Exercise objective
Look below for the line containing "15. Weighing: no". Output it and each remaining line of the entries exactly, and nothing else.

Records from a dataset
----------

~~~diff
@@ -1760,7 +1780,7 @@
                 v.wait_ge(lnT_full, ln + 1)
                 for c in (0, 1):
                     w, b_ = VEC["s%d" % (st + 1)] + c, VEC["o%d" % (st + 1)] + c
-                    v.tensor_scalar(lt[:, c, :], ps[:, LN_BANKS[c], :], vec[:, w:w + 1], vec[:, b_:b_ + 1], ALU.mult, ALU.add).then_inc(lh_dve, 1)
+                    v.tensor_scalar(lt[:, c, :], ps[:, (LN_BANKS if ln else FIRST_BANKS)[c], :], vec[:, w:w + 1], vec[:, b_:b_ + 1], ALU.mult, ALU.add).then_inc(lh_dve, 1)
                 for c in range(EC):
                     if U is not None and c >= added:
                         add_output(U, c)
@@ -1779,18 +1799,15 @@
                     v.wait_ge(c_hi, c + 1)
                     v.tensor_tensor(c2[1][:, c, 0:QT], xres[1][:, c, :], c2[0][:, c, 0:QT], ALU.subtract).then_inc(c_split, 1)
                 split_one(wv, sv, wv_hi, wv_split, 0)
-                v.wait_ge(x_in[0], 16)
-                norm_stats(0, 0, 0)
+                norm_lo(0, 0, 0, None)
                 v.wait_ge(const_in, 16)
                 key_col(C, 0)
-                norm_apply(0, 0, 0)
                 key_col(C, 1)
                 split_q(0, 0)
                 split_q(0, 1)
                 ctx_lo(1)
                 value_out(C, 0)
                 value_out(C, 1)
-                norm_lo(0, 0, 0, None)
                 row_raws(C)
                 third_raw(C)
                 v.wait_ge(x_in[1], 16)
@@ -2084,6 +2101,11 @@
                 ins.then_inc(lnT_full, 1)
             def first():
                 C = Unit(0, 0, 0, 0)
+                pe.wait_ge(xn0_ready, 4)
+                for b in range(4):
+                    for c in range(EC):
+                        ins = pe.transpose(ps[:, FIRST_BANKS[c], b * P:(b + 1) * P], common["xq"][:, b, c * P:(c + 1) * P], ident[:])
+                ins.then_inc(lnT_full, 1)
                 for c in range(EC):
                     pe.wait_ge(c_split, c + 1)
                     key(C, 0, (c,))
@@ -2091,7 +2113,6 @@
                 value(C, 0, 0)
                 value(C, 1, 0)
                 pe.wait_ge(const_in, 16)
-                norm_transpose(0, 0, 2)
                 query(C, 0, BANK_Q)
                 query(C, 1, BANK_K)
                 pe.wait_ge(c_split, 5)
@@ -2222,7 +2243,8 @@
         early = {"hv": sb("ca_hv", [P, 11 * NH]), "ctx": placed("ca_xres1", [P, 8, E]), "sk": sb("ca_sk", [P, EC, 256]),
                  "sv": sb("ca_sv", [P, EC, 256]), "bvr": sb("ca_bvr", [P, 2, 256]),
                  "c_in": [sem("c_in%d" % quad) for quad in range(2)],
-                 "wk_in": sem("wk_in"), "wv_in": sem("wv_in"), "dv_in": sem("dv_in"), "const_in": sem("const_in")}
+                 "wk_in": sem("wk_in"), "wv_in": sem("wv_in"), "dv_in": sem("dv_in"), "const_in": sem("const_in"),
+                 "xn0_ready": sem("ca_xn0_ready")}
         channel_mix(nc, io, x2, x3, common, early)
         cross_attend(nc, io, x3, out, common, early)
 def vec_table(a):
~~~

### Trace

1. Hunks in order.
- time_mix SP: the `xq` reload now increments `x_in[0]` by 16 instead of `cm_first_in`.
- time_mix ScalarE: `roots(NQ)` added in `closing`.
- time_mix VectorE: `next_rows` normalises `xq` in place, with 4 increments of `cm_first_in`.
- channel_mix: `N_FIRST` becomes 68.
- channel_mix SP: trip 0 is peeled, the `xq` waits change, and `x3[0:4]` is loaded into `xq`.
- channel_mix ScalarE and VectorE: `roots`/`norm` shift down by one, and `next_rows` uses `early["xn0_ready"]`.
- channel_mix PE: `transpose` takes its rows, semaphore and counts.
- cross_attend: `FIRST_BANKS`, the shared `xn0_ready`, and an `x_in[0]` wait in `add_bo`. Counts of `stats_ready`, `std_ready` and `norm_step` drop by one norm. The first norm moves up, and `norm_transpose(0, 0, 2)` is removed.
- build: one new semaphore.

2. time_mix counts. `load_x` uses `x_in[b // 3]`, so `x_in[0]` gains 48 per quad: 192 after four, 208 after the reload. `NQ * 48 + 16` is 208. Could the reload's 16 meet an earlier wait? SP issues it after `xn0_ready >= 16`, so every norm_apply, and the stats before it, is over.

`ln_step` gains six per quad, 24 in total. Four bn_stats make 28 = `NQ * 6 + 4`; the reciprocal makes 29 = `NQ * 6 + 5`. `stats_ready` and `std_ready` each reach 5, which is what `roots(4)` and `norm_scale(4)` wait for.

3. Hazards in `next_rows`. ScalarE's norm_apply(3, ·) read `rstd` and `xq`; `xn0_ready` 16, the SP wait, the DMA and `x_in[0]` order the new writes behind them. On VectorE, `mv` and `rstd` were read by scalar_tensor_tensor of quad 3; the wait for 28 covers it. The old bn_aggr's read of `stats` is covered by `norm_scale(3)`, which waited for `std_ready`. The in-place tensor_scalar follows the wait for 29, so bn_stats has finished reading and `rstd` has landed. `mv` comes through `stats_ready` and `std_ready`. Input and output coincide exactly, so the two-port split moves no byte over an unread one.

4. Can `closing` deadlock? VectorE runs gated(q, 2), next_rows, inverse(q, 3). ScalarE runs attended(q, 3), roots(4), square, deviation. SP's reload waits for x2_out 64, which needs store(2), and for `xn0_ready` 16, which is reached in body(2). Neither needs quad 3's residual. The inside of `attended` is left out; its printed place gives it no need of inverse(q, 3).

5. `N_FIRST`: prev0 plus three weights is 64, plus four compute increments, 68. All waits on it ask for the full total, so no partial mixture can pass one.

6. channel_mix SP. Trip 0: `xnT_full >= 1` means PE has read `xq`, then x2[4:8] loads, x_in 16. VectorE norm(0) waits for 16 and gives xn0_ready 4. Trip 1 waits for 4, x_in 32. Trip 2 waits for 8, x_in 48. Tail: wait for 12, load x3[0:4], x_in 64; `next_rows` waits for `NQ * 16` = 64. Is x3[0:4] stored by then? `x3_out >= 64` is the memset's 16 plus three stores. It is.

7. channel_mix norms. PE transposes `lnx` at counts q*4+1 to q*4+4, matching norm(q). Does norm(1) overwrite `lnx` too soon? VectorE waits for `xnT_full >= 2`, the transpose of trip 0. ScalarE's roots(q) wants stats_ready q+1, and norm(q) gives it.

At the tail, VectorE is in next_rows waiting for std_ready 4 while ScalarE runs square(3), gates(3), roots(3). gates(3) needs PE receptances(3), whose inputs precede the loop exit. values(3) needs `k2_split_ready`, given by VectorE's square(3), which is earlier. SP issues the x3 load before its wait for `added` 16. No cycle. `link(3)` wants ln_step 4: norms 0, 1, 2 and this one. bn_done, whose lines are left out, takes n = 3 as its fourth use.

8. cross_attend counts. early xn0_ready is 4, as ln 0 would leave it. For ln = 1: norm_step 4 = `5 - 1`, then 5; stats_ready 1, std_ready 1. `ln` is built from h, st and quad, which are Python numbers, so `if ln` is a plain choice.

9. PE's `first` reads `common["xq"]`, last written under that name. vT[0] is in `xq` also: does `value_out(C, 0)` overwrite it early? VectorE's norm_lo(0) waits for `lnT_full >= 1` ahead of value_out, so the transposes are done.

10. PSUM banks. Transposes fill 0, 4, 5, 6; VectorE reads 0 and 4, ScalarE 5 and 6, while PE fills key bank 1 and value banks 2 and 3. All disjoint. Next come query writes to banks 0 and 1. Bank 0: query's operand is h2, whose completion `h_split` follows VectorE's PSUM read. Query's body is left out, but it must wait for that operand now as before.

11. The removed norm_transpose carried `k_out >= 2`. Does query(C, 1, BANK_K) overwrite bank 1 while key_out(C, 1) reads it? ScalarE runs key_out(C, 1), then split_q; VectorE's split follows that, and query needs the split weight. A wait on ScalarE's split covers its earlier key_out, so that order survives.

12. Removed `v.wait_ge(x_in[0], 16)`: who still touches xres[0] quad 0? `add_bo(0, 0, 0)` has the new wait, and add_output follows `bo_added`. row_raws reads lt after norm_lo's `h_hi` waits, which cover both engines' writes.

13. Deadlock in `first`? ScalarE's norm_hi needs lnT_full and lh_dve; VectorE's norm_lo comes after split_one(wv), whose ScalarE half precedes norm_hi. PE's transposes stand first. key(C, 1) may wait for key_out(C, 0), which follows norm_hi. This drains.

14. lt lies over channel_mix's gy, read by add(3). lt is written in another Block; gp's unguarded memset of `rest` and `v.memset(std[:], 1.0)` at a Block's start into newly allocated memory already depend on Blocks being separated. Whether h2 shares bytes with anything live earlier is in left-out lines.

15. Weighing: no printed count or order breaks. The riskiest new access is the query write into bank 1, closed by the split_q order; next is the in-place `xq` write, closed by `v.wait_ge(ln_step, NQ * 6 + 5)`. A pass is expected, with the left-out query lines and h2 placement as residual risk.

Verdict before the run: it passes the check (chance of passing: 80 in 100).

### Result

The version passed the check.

----------

Answer below
15. Weighing: no printed count or order breaks. The riskiest new access is the query write into bank 1, closed by the split_q order; next is the in-place `xq` write, closed by `v.wait_ge(ln_step, NQ * 6 + 5)`. A pass is expected, with the left-out query lines and h2 placement as residual risk.

Verdict before the run: it passes the check (chance of passing: 80 in 100).

### Result

The version passed the check.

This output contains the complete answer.